Your task: Using the records below, locate all lines containing "sigmoid" and return them.

Available data Start Marker

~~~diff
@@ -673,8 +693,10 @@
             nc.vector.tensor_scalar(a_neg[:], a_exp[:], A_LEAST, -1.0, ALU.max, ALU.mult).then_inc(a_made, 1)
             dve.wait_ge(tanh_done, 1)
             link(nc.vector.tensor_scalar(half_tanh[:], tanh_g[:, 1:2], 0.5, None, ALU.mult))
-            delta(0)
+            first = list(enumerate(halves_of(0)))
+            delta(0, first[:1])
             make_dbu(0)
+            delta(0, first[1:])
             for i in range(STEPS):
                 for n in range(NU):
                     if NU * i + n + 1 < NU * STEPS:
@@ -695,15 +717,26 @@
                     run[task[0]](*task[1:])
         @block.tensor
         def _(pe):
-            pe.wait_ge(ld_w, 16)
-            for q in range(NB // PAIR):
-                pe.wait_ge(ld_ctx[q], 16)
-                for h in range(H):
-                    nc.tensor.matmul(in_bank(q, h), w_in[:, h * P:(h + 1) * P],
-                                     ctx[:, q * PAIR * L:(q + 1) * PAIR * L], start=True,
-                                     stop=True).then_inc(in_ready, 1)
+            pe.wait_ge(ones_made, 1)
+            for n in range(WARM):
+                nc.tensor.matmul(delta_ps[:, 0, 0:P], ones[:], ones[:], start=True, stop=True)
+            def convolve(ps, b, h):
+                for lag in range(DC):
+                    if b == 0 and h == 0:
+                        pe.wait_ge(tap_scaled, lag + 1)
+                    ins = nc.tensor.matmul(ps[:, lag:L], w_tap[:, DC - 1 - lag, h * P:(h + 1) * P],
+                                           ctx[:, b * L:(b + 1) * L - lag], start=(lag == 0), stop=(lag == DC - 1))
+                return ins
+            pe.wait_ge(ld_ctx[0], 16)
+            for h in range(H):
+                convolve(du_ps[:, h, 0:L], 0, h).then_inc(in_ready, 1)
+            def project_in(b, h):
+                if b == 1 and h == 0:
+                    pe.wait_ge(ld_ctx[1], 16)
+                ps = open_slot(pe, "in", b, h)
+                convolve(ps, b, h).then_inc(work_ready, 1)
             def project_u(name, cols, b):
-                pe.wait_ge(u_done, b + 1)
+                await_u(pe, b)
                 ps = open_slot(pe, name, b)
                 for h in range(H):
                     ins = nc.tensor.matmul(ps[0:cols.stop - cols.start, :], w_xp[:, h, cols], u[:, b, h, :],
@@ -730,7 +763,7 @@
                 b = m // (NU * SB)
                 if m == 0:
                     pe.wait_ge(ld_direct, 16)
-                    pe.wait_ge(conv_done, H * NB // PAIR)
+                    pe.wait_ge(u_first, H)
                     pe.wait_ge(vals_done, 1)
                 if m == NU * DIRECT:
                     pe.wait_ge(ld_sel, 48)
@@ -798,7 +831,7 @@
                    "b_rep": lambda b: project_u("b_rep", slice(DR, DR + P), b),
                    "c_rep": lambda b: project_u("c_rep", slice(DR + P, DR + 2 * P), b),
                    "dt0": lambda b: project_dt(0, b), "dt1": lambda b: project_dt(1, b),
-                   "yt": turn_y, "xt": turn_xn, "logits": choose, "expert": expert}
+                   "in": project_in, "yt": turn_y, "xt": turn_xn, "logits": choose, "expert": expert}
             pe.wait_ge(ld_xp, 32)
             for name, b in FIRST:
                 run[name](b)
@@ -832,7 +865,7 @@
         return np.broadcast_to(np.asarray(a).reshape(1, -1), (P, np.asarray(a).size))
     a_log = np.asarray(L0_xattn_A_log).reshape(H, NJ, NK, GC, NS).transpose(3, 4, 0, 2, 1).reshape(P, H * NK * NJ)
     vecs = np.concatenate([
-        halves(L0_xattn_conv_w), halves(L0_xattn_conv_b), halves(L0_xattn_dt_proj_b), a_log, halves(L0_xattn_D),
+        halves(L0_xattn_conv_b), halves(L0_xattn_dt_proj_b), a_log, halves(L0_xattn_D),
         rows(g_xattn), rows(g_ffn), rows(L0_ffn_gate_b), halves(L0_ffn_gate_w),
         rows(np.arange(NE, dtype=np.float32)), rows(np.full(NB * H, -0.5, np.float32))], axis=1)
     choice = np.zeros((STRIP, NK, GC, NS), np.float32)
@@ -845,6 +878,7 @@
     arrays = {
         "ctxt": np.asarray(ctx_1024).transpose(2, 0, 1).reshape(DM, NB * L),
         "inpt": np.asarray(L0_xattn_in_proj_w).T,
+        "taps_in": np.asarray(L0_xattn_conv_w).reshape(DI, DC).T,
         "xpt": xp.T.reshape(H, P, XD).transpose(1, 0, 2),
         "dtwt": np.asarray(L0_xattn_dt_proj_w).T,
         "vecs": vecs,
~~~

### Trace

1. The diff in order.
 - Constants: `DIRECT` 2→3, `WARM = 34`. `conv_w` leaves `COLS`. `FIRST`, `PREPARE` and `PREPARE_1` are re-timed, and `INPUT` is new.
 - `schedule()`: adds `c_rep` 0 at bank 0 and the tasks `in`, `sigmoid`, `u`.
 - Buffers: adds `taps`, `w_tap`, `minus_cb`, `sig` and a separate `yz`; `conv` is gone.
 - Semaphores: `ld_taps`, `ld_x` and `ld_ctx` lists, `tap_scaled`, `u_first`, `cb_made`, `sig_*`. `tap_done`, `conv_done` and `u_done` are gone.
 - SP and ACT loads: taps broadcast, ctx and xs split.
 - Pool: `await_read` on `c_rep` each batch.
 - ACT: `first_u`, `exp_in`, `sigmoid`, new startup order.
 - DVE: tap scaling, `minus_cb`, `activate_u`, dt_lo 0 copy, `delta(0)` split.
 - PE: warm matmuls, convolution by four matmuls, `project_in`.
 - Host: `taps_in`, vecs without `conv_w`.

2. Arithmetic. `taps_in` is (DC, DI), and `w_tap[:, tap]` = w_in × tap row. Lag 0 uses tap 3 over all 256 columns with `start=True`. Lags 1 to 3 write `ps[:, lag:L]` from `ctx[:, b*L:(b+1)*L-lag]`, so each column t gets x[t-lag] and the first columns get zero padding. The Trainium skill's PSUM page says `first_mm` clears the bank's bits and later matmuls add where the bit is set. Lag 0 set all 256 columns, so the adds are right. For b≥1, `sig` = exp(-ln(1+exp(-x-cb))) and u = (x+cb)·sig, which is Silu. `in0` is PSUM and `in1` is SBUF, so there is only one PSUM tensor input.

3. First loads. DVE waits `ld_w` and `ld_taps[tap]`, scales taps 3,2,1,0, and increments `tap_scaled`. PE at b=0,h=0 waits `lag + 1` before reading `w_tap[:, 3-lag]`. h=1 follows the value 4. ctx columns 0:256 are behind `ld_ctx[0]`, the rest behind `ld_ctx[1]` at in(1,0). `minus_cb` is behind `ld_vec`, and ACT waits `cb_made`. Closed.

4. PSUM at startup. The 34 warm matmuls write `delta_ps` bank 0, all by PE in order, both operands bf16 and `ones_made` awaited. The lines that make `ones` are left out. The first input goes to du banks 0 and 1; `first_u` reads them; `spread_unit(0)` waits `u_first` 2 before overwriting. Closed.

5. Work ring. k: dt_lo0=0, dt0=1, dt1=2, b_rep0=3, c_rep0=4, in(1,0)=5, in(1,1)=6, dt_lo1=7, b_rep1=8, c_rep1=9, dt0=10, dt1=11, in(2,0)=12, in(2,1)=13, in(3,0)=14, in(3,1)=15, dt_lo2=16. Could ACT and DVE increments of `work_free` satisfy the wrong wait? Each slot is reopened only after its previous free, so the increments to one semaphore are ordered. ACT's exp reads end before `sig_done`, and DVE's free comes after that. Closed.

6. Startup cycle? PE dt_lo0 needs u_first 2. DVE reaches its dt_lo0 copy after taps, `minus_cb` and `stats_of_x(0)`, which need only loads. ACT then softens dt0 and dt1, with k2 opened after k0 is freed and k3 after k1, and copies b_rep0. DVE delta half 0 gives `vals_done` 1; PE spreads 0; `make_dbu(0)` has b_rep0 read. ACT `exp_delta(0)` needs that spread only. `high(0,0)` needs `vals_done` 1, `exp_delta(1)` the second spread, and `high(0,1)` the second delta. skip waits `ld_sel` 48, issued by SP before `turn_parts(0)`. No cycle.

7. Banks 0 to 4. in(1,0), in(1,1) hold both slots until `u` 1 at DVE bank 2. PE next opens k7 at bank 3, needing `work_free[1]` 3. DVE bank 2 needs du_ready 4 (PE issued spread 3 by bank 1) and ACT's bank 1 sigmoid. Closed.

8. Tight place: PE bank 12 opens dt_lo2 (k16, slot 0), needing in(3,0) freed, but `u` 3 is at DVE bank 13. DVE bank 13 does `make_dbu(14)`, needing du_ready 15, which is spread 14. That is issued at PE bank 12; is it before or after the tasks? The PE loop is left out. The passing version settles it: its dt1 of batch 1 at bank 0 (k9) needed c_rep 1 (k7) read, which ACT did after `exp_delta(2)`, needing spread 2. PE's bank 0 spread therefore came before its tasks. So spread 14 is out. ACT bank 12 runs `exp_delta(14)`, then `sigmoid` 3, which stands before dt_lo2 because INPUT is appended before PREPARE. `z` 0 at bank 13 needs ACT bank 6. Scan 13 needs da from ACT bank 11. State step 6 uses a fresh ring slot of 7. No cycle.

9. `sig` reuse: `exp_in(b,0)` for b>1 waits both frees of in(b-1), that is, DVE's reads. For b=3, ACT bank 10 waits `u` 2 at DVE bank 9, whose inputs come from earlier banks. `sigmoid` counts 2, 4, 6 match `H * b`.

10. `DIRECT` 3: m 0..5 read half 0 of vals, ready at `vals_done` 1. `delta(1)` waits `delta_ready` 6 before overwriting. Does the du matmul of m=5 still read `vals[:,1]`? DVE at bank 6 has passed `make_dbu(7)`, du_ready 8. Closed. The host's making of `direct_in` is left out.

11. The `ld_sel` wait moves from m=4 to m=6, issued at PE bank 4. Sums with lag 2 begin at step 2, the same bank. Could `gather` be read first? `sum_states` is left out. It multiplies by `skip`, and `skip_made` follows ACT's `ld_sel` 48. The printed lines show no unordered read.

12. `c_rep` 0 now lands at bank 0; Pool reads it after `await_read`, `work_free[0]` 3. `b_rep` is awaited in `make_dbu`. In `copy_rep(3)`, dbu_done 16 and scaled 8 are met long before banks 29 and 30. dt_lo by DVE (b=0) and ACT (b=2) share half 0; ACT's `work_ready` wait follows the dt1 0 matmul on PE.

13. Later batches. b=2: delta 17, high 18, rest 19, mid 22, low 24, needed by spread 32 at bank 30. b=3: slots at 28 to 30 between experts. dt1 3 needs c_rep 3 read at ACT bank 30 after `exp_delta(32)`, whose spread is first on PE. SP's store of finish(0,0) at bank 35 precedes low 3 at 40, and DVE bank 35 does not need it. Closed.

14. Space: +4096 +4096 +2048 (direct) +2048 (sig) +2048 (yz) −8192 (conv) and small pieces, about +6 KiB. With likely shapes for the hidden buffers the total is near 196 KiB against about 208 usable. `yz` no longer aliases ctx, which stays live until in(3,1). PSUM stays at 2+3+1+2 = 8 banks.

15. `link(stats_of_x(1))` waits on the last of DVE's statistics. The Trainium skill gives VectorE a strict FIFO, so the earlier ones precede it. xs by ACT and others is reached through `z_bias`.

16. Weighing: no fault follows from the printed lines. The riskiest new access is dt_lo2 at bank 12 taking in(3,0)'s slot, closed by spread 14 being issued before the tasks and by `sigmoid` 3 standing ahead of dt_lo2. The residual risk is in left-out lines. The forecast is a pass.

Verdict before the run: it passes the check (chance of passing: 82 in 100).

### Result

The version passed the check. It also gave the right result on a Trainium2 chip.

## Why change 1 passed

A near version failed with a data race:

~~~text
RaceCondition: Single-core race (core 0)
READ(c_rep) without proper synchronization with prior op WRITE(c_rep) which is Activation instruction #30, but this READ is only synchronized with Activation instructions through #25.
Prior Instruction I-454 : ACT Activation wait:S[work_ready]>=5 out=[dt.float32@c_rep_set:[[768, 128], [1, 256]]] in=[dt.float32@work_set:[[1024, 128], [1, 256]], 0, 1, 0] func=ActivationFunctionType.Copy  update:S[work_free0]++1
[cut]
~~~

Available data End Marker

Completed task:
 - `schedule()`: adds `c_rep` 0 at bank 0 and the tasks `in`, `sigmoid`, `u`.
 - ACT: `first_u`, `exp_in`, `sigmoid`, new startup order.
7. Banks 0 to 4. in(1,0), in(1,1) hold both slots until `u` 1 at DVE bank 2. PE next opens k7 at bank 3, needing `work_free[1]` 3. DVE bank 2 needs du_ready 4 (PE issued spread 3 by bank 1) and ACT's bank 1 sigmoid. Closed.
8. Tight place: PE bank 12 opens dt_lo2 (k16, slot 0), needing in(3,0) freed, but `u` 3 is at DVE bank 13. DVE bank 13 does `make_dbu(14)`, needing du_ready 15, which is spread 14. That is issued at PE bank 12; is it before or after the tasks? The PE loop is left out. The passing version settles it: its dt1 of batch 1 at bank 0 (k9) needed c_rep 1 (k7) read, which ACT did after `exp_delta(2)`, needing spread 2. PE's bank 0 spread therefore came before its tasks. So spread 14 is out. ACT bank 12 runs `exp_delta(14)`, then `sigmoid` 3, which stands before dt_lo2 because INPUT is appended before PREPARE. `z` 0 at bank 13 needs ACT bank 6. Scan 13 needs da from ACT bank 11. State step 6 uses a fresh ring slot of 7. No cycle.
9. `sig` reuse: `exp_in(b,0)` for b>1 waits both frees of in(b-1), that is, DVE's reads. For b=3, ACT bank 10 waits `u` 2 at DVE bank 9, whose inputs come from earlier banks. `sigmoid` counts 2, 4, 6 match `H * b`.
16. Weighing: no fault follows from the printed lines. The riskiest new access is dt_lo2 at bank 12 taking in(3,0)'s slot, closed by spread 14 being issued before the tasks and by `sigmoid` 3 standing ahead of dt_lo2. The residual risk is in left-out lines. The forecast is a pass.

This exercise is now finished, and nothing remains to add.